A common object to describe the extremal dependence of a $d$-variate random vector $X$ is the stable tail dependence function $L$. Various parametric models have emerged, with a popular subclass consisting of those stable tail dependence functions that arise for linear and max-linear factor models with heavy tailed factors. The stable tail dependence function is then parameterized by a $d \times K$ matrix $A$, where $K$ is the number of factors and where $A$ can be interpreted as a factor loading matrix. We study estimation of $L$ under an additional assumption on $A$ called the `pure variable assumption'. Both $K \in \{1, \dots, d\}$ and $A \in [0, \infty)^{d \times K}$ are treated as unknown, which constitutes an unconventional parameter space that does not fit into common estimation frameworks. We suggest two algorithms that allow to estimate $K$ and $A$, and provide finite sample guarantees for both algorithms. Remarkably, the guarantees allow for the case where the dimension $d$ is larger than the sample size $n$. The results are illustrated with numerical experiments and two case studies.

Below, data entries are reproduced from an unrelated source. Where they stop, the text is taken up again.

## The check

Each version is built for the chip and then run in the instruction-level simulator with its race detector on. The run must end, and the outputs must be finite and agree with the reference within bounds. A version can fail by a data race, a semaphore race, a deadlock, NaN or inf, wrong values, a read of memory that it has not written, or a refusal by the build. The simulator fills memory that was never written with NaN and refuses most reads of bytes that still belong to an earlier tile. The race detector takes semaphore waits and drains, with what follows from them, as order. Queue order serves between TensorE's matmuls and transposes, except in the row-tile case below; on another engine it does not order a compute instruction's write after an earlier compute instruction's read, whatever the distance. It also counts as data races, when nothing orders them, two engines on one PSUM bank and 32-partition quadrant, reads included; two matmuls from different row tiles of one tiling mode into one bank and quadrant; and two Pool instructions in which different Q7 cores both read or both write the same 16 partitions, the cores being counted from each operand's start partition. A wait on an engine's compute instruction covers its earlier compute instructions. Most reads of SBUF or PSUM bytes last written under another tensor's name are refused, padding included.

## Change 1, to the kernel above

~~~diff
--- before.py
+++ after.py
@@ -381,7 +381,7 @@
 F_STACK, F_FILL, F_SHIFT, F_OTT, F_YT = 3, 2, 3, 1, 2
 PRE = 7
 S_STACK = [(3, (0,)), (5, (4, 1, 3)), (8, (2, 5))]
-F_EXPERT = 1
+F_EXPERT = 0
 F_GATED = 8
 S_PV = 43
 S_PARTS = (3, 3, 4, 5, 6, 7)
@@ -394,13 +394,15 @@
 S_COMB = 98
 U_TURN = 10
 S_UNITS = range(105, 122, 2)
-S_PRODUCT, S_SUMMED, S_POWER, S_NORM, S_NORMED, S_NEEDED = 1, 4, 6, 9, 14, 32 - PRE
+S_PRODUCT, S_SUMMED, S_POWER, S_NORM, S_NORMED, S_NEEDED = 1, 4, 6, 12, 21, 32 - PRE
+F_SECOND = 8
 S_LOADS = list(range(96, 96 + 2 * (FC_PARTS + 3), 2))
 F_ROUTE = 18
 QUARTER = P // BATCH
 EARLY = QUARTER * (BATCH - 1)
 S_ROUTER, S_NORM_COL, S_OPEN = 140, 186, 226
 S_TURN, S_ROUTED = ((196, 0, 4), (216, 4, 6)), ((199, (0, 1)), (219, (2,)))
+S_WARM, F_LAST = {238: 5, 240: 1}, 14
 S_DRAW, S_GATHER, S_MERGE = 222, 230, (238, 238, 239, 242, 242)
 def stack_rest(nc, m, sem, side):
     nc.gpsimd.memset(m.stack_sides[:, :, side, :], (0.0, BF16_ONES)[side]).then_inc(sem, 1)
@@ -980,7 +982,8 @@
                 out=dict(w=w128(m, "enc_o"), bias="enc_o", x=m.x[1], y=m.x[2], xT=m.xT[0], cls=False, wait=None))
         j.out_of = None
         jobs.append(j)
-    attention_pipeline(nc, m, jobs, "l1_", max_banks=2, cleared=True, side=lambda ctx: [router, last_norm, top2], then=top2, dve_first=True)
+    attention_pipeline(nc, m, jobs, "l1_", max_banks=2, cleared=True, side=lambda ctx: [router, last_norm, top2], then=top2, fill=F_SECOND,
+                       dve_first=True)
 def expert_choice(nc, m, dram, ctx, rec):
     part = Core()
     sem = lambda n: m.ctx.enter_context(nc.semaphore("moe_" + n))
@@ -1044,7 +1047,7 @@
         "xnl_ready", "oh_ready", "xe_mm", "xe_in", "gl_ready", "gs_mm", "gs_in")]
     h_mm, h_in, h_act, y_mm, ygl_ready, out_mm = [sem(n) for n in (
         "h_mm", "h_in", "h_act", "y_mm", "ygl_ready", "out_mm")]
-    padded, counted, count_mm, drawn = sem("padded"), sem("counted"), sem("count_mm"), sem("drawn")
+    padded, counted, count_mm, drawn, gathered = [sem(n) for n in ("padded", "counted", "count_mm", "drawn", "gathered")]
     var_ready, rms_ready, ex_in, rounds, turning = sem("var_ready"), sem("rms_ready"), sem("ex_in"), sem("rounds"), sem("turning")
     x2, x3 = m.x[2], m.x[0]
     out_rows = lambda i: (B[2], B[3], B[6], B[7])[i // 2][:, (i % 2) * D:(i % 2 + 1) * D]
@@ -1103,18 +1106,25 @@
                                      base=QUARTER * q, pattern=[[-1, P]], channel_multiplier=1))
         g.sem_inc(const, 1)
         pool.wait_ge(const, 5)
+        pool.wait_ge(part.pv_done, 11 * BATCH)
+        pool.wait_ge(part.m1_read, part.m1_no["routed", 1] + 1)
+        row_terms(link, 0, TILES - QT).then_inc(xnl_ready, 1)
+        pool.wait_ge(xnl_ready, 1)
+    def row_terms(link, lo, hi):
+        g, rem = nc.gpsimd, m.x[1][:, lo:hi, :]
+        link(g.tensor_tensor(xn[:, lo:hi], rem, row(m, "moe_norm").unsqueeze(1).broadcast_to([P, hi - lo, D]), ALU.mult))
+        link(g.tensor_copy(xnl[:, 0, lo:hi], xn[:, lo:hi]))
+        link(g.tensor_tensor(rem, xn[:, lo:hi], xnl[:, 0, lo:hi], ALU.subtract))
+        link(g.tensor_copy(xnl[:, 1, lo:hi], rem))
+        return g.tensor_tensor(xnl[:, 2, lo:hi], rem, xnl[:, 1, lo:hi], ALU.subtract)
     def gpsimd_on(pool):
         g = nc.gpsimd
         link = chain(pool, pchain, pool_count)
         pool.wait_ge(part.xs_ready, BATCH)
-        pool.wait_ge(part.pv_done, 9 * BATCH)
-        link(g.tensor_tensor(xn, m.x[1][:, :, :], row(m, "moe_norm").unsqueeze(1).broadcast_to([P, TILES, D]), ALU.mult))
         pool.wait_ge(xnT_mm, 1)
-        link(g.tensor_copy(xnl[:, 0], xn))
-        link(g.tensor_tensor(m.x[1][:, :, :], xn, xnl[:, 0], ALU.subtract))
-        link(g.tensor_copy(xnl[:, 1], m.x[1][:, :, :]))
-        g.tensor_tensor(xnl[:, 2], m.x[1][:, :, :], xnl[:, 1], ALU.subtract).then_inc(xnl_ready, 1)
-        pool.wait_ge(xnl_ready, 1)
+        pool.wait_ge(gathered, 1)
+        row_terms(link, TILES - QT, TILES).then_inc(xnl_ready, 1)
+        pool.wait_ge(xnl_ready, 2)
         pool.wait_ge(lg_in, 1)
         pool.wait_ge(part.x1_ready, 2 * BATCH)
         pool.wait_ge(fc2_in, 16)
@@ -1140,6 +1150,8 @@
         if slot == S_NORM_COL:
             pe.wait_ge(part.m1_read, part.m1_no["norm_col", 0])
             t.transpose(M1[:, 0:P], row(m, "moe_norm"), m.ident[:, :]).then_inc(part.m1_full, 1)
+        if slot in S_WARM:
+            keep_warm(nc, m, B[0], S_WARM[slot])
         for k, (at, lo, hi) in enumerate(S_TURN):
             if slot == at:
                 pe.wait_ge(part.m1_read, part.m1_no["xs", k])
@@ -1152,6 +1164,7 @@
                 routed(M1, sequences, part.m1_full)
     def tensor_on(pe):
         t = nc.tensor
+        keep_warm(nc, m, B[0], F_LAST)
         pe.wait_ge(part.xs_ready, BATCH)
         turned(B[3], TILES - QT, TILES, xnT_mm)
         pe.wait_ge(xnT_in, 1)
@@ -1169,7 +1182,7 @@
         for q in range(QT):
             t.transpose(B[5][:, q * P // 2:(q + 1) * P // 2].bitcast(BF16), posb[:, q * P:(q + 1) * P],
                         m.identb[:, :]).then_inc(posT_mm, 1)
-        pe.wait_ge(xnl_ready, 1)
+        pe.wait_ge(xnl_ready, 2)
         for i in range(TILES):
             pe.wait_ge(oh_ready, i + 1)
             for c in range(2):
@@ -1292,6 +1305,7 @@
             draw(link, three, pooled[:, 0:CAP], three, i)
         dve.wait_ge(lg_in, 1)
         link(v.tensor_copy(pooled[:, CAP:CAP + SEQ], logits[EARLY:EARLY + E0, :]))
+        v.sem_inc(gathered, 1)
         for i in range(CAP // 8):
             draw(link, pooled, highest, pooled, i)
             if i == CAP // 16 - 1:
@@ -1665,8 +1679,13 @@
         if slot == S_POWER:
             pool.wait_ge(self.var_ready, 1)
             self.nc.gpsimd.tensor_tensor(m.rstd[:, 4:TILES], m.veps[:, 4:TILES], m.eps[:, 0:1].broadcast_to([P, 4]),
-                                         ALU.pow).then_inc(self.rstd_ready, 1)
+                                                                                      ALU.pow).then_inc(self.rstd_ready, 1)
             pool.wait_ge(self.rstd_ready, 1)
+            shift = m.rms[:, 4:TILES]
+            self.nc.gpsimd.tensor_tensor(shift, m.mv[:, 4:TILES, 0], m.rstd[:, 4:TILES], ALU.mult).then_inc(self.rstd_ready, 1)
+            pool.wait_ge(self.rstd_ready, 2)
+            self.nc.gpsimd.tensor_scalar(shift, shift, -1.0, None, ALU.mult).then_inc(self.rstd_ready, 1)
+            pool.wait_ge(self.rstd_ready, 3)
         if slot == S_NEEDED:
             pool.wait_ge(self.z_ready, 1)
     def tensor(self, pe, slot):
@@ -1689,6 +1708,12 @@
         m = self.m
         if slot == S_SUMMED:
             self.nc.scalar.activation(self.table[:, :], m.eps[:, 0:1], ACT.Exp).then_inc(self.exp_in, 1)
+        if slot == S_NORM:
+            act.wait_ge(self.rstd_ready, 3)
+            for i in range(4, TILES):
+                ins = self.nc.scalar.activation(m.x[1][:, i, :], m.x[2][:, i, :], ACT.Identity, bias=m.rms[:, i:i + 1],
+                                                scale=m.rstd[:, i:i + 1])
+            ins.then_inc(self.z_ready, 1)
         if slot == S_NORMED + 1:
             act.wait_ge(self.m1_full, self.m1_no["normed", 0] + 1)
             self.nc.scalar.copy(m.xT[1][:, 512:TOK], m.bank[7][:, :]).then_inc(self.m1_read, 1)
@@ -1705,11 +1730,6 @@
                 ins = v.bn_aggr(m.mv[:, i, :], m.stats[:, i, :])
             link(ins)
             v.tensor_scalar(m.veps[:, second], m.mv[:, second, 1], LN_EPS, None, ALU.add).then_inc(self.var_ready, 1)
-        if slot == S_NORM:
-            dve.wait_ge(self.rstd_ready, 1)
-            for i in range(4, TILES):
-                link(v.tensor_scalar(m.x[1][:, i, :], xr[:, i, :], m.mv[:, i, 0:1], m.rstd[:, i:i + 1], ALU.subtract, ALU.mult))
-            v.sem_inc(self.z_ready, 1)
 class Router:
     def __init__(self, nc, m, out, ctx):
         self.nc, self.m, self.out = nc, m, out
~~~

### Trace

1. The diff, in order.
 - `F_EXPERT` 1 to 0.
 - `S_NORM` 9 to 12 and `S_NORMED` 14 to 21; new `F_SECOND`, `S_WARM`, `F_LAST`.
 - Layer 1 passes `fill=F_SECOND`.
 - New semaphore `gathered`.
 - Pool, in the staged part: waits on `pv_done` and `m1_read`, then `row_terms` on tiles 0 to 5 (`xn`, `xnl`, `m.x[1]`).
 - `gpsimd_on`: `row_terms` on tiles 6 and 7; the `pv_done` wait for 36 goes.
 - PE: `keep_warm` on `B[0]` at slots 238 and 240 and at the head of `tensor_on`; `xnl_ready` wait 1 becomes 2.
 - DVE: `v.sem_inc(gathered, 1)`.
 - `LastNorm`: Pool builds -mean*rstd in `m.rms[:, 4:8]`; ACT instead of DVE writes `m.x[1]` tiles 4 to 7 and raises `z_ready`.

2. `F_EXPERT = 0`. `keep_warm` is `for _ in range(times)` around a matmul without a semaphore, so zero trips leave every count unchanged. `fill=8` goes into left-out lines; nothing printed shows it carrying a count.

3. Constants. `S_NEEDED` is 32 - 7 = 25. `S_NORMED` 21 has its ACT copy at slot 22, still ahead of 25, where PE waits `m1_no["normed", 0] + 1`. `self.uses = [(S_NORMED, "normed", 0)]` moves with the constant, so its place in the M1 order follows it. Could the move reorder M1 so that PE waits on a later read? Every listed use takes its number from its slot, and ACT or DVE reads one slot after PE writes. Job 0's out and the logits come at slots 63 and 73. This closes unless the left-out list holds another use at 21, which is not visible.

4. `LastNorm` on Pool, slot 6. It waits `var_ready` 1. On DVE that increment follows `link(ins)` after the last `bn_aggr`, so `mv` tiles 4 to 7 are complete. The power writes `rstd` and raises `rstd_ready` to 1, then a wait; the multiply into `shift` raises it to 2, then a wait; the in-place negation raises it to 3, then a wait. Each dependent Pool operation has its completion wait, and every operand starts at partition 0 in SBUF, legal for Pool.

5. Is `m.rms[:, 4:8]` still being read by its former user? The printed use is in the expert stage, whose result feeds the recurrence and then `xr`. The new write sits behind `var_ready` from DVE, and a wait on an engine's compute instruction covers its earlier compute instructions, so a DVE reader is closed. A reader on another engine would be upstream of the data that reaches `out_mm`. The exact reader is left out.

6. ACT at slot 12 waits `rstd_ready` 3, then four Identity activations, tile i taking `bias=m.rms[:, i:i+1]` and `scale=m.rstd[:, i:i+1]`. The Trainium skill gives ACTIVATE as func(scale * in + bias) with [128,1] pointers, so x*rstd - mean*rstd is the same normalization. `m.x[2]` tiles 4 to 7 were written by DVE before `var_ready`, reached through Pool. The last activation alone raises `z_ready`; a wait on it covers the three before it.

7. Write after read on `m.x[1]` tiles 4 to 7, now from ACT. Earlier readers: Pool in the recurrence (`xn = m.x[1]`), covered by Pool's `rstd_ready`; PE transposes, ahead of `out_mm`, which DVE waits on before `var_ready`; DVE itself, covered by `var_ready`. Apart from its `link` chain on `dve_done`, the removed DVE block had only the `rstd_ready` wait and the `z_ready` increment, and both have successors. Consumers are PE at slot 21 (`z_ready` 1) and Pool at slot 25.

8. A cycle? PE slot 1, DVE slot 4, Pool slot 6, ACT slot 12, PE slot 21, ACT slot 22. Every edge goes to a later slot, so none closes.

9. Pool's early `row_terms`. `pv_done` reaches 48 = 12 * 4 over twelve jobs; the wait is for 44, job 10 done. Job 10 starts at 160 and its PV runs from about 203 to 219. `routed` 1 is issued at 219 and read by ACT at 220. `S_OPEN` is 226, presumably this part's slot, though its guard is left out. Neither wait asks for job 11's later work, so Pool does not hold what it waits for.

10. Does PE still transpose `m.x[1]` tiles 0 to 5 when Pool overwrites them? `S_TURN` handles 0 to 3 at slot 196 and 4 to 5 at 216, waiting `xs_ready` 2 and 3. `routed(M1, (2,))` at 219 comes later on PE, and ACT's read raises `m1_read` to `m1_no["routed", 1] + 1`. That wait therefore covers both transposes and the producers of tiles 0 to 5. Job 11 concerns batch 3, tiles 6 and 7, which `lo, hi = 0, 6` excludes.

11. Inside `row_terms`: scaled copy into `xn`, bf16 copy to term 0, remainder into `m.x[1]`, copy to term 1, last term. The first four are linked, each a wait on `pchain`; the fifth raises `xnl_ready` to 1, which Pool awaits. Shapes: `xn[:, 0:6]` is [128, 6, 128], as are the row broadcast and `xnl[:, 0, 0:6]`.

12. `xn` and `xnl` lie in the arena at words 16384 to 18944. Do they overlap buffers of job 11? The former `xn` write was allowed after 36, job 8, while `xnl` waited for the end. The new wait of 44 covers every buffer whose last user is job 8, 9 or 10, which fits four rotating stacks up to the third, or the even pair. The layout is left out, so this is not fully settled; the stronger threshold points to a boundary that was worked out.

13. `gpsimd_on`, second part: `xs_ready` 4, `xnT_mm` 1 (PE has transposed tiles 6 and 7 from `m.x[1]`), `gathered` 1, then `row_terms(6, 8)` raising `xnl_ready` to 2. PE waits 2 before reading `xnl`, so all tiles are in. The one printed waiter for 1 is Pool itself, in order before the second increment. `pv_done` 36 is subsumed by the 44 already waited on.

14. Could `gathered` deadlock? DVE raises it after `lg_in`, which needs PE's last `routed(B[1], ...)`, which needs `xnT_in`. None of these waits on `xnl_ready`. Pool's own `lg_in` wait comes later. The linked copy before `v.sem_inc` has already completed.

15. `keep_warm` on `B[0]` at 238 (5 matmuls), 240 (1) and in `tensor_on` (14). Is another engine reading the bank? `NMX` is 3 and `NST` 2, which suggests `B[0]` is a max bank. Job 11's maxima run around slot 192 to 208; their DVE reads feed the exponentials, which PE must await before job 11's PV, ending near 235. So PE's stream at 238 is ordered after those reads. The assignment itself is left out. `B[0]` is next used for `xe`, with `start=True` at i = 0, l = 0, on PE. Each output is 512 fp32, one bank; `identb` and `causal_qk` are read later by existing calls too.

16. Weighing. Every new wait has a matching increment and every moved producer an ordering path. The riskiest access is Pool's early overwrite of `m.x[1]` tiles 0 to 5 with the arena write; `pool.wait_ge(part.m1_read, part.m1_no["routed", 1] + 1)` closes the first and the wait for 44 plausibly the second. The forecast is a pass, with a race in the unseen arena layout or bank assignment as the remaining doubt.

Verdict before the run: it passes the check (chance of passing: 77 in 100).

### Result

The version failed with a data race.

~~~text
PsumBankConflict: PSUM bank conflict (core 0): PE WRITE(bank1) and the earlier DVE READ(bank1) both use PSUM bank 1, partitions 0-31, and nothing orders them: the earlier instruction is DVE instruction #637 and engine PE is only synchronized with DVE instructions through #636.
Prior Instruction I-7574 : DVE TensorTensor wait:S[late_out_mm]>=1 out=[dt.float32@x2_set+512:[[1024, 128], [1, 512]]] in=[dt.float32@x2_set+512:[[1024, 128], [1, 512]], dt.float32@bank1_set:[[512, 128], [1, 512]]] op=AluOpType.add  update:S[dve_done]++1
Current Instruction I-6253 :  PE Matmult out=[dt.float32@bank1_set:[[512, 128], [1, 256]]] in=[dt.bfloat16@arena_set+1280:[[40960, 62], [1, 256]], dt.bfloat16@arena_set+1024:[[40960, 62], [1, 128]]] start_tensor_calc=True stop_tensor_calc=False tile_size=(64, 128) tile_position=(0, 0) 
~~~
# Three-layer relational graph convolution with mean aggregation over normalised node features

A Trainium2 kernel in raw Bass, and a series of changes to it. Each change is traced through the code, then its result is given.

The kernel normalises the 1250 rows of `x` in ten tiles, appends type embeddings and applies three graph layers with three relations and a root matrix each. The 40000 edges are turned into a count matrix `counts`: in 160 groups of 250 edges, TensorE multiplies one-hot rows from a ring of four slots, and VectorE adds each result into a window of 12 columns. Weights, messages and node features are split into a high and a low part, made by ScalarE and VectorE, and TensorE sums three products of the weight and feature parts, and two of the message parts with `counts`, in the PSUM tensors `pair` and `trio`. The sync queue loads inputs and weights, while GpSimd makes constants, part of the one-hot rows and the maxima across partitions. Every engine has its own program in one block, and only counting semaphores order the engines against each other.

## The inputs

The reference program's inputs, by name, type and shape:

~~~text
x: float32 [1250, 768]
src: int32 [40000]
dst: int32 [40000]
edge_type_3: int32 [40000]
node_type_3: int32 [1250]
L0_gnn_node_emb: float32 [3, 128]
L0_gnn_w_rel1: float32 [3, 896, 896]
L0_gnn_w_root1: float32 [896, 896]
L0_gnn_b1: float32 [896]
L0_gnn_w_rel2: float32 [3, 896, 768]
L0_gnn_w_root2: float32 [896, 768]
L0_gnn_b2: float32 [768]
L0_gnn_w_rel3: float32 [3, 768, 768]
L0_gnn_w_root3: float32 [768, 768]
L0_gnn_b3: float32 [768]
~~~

翻译：描述$d$维随机向量$X$极值相依性的常用对象是稳定尾部相依函数$L$。目前已出现多种参数模型，其中一个流行的子类由那些产生于具有重尾因子的线性和最大线性因子模型的稳定尾部相依函数构成。此时稳定尾部相依函数由$d \times K$矩阵$A$参数化，其中$K$表示因子数量，$A$可解释为因子载荷矩阵。我们在对$A$附加称为“纯变量假设”的条件下研究$L$的估计问题。将$K \in \{1, \dots, d\}$和$A \in [0, \infty)^{d \times K}$均视为未知参数，这构成了非常规的参数空间，无法纳入常规的估计框架。我们提出两种能够估计$K$和$A$的算法，并为两种算法提供有限样本保证。值得注意的是，这些保证允许维度$d$大于样本量$n$的情况。通过数值实验和两个案例研究对结果进行了说明。